Saved data entries
::::
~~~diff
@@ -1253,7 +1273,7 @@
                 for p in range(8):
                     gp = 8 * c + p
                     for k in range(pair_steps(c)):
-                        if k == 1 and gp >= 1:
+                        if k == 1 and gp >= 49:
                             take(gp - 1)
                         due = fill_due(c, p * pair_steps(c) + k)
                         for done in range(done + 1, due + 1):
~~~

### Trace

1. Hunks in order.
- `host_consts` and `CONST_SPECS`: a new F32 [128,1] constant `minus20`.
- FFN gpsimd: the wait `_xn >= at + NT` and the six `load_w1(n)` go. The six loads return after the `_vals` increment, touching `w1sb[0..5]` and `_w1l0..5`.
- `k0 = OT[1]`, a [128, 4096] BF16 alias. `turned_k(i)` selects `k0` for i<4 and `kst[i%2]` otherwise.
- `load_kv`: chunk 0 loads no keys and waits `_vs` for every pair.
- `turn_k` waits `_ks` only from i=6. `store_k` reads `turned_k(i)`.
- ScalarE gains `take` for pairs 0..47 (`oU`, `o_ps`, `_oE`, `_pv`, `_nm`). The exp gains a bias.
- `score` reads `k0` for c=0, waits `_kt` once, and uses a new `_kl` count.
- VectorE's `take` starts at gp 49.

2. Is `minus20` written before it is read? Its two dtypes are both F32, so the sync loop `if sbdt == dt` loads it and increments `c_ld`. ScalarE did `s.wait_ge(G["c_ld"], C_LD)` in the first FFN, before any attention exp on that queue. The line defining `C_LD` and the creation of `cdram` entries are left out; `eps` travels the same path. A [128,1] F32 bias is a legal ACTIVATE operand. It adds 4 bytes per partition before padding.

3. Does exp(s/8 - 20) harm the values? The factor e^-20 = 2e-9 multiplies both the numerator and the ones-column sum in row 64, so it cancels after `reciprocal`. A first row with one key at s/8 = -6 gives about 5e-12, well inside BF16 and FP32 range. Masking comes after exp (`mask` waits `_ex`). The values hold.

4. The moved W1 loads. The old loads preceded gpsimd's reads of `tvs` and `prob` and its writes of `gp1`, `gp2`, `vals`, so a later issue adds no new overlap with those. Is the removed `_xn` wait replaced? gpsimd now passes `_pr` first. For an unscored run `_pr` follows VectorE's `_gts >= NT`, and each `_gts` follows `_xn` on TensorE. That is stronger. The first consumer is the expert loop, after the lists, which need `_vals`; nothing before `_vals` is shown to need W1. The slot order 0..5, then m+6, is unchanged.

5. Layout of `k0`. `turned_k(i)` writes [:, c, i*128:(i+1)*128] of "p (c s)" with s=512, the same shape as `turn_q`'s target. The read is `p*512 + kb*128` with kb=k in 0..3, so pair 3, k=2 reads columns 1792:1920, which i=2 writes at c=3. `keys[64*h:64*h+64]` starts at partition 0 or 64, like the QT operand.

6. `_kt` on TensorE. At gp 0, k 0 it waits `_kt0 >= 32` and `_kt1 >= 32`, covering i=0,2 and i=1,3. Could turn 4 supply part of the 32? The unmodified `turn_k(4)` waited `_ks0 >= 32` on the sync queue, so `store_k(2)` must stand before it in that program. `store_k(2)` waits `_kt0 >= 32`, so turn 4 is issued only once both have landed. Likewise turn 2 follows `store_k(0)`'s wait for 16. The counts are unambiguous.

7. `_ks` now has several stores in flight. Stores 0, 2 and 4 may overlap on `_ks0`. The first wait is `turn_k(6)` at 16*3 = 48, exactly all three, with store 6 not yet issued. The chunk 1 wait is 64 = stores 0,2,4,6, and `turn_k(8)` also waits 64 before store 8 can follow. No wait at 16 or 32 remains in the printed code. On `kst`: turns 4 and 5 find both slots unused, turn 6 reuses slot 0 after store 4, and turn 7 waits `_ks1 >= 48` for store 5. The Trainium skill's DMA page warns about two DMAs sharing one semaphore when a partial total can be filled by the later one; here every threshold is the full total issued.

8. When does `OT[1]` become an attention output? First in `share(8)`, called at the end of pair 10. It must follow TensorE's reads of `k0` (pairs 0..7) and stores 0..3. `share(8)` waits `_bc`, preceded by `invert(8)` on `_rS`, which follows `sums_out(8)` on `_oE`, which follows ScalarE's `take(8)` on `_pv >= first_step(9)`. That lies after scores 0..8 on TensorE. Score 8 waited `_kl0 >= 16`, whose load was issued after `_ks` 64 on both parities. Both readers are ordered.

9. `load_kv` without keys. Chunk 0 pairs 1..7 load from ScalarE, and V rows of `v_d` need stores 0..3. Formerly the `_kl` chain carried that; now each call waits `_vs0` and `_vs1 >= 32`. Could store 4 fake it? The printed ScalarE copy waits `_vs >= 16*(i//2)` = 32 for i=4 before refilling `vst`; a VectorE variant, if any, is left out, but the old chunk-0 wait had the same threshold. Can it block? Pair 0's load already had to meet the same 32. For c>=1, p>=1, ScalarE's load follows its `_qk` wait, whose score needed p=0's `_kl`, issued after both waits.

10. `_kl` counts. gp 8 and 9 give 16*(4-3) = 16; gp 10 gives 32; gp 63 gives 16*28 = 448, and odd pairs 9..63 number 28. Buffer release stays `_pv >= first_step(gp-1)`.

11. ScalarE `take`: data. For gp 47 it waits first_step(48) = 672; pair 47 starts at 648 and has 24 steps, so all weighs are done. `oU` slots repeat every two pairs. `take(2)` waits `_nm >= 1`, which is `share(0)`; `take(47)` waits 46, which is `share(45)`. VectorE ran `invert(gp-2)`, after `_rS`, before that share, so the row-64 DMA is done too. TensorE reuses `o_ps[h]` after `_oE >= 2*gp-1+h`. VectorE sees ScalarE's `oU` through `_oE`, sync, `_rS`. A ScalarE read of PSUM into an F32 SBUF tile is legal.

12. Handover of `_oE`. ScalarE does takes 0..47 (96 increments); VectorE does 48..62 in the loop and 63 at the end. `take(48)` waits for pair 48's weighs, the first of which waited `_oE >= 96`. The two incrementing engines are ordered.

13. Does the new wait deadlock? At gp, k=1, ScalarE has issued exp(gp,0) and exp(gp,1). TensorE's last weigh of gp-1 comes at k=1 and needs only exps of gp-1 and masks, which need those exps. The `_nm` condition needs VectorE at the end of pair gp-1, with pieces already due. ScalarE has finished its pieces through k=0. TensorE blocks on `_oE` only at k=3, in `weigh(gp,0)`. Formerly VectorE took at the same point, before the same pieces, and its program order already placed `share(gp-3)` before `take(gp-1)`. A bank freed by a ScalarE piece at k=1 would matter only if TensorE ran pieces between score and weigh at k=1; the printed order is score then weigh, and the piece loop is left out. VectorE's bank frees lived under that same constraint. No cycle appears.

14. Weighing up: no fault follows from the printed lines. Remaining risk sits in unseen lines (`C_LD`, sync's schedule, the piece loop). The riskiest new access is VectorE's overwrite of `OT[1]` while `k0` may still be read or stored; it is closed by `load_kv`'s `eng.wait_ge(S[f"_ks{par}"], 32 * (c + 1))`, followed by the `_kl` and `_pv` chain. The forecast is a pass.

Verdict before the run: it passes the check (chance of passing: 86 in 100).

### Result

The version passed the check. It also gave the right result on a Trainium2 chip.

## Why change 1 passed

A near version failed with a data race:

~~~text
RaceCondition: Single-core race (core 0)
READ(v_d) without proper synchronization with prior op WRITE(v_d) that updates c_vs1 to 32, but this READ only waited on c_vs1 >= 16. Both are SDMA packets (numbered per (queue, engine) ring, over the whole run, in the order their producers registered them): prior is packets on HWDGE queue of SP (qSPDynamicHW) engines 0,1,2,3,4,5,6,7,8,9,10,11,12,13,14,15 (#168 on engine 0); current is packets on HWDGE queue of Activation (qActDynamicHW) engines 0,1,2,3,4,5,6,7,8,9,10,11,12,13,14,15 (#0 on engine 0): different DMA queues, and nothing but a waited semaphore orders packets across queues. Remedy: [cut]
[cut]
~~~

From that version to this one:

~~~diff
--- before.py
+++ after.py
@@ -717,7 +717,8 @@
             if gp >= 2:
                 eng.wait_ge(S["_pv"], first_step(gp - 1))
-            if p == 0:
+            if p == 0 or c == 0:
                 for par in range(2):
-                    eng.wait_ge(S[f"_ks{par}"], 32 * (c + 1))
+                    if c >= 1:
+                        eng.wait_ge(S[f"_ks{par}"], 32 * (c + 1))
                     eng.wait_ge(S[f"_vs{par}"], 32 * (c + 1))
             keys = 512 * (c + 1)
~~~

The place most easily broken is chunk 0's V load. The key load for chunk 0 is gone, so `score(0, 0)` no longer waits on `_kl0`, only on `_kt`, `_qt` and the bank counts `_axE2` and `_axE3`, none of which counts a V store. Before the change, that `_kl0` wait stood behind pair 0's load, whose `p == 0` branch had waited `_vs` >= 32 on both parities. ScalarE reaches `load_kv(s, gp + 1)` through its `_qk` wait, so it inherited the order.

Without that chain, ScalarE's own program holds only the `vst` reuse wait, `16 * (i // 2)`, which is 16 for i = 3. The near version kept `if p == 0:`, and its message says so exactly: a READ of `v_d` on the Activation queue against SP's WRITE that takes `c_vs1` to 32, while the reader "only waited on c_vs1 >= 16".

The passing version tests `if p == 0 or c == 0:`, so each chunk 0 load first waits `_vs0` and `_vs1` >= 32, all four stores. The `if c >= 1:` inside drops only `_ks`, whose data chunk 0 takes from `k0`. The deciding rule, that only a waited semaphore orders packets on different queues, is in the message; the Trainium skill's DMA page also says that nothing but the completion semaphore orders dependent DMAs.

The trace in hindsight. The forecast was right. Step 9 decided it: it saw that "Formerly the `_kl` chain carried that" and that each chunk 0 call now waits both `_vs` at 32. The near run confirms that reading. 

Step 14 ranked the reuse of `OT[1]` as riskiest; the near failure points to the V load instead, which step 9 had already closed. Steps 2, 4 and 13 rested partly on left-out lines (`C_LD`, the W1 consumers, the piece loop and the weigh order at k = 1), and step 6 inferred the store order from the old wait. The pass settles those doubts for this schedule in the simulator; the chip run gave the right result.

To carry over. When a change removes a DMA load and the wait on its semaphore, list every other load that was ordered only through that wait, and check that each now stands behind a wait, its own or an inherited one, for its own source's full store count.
::::
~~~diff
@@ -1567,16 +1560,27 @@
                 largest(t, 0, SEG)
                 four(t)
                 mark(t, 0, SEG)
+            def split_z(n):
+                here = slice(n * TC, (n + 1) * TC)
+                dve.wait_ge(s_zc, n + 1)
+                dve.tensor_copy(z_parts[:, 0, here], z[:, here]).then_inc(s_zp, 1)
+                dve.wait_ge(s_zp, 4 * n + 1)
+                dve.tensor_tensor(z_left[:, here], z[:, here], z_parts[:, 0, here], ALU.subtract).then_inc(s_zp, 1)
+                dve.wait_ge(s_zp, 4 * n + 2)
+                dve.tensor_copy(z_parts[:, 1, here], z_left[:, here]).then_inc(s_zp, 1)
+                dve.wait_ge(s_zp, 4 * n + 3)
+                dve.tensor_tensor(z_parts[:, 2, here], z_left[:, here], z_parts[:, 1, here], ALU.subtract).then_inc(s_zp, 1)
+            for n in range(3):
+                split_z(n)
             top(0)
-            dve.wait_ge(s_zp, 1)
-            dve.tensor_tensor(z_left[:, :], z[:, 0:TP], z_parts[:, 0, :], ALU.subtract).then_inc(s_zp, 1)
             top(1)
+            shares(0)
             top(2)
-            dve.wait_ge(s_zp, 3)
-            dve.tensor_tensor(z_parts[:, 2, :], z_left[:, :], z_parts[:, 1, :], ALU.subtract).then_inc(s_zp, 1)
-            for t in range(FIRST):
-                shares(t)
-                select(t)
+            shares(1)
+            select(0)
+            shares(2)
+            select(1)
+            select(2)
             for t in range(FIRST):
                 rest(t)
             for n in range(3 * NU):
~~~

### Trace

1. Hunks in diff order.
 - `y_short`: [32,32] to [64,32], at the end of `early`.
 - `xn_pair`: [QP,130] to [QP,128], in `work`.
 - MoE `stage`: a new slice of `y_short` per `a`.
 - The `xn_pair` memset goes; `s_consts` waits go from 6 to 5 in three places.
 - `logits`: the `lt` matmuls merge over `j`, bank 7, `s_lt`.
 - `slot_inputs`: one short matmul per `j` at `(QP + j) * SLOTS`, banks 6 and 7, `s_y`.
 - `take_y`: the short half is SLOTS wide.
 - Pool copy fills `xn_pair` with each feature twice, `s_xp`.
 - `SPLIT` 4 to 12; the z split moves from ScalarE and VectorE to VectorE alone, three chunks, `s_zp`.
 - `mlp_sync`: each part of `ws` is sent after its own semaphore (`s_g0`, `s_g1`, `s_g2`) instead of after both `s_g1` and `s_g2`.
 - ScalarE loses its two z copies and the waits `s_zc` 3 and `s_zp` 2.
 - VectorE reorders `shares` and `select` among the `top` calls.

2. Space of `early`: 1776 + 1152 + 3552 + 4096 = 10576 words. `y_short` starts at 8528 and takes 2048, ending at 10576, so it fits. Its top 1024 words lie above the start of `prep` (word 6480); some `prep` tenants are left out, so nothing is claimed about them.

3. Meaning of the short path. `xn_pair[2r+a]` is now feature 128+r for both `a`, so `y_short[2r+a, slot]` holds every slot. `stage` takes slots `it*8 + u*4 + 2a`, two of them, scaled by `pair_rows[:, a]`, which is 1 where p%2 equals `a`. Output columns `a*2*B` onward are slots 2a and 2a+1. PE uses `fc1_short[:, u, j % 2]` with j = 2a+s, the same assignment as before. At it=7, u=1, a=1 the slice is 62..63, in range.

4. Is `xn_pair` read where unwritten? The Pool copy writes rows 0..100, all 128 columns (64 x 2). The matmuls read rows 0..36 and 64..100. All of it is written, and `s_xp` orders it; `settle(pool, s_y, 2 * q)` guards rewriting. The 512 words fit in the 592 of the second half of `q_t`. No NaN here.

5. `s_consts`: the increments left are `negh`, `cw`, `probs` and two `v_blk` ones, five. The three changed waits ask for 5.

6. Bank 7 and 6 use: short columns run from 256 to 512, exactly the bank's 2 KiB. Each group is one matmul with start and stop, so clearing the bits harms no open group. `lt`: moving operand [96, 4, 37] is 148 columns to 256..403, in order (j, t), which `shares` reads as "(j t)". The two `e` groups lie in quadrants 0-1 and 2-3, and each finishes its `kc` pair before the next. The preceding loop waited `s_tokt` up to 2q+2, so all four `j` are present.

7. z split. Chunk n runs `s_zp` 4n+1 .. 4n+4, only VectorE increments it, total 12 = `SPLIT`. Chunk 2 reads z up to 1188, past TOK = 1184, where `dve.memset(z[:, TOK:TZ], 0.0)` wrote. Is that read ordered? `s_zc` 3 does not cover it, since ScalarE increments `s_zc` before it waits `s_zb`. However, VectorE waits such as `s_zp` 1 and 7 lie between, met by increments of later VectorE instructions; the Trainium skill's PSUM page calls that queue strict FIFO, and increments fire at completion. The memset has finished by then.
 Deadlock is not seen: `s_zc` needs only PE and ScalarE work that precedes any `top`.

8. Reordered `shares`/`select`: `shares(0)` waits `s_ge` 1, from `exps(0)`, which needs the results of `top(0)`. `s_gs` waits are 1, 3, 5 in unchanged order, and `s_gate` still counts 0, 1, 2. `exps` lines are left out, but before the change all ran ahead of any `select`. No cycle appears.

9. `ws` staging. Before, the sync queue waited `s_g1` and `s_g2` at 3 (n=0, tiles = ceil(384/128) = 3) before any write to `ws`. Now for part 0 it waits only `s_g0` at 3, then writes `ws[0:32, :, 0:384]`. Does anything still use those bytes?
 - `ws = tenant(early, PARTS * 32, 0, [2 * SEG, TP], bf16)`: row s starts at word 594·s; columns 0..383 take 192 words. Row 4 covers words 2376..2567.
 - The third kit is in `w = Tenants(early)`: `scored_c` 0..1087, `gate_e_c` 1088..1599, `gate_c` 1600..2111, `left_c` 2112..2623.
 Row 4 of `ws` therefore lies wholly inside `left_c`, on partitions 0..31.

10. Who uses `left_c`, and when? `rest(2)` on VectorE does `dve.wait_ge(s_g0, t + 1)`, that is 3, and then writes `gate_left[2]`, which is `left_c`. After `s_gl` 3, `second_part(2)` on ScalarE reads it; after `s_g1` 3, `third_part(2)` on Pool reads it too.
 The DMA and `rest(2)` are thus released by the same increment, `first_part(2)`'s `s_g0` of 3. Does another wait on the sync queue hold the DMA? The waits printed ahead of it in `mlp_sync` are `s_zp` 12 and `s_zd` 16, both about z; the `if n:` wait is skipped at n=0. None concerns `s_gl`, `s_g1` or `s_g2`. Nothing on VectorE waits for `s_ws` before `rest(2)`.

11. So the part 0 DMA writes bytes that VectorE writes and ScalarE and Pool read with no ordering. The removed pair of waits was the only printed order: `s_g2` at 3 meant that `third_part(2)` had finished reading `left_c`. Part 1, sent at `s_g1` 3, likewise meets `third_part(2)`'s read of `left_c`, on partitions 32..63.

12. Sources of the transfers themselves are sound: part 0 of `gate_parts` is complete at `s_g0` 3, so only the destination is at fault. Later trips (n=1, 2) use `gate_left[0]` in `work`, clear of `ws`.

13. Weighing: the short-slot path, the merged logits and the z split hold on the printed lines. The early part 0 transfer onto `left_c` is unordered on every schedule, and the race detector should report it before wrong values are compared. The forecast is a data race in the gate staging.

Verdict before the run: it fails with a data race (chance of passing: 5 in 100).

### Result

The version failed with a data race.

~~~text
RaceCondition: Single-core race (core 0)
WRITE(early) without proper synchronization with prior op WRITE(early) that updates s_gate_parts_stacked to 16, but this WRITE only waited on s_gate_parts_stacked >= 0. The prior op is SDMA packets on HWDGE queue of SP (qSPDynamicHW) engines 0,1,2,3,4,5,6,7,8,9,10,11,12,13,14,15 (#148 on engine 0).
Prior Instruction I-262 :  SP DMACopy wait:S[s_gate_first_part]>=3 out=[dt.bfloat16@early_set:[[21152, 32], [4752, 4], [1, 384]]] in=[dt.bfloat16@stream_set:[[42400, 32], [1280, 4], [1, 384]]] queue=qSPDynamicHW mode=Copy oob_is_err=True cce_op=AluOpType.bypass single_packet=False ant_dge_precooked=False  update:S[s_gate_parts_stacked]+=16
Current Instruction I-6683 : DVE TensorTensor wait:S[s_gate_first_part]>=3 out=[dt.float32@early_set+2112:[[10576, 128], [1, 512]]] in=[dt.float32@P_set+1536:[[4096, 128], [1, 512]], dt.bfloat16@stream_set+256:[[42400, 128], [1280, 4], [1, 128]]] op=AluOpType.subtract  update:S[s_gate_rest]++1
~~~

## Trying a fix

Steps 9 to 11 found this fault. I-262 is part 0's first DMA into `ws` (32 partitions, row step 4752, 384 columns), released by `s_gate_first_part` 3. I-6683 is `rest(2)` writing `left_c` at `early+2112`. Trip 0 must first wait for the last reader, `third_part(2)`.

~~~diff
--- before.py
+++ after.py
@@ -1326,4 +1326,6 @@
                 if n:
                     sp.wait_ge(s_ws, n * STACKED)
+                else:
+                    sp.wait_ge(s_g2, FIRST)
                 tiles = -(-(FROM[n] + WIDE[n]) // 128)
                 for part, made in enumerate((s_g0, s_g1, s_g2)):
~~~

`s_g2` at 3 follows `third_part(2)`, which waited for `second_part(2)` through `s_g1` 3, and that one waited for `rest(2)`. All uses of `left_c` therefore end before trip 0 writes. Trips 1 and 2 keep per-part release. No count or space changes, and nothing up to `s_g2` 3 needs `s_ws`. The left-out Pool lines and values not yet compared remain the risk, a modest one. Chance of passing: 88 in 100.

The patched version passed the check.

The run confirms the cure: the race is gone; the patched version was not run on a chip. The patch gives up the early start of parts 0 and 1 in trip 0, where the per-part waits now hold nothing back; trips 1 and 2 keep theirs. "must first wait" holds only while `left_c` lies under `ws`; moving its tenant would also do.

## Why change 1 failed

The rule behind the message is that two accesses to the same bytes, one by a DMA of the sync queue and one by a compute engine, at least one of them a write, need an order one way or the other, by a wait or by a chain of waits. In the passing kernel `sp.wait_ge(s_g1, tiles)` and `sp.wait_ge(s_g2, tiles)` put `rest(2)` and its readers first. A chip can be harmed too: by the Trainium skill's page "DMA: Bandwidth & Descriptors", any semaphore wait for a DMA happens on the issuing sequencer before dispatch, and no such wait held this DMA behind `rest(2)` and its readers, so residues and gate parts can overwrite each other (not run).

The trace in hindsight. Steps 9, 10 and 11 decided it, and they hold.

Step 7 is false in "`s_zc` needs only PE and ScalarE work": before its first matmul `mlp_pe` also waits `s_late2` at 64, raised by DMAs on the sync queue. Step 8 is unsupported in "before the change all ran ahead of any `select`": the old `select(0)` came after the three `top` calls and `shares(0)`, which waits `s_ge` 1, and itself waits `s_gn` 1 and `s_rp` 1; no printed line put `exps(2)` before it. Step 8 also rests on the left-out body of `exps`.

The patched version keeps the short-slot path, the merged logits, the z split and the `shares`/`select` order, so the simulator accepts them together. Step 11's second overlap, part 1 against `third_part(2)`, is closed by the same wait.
::::
Identify the lines of the entries containing the string "Verdict". Copy each such line.

_EXPECTED ANSWER_
Verdict before the run: it passes the check (chance of passing: 86 in 100).
Verdict before the run: it fails with a data race (chance of passing: 5 in 100).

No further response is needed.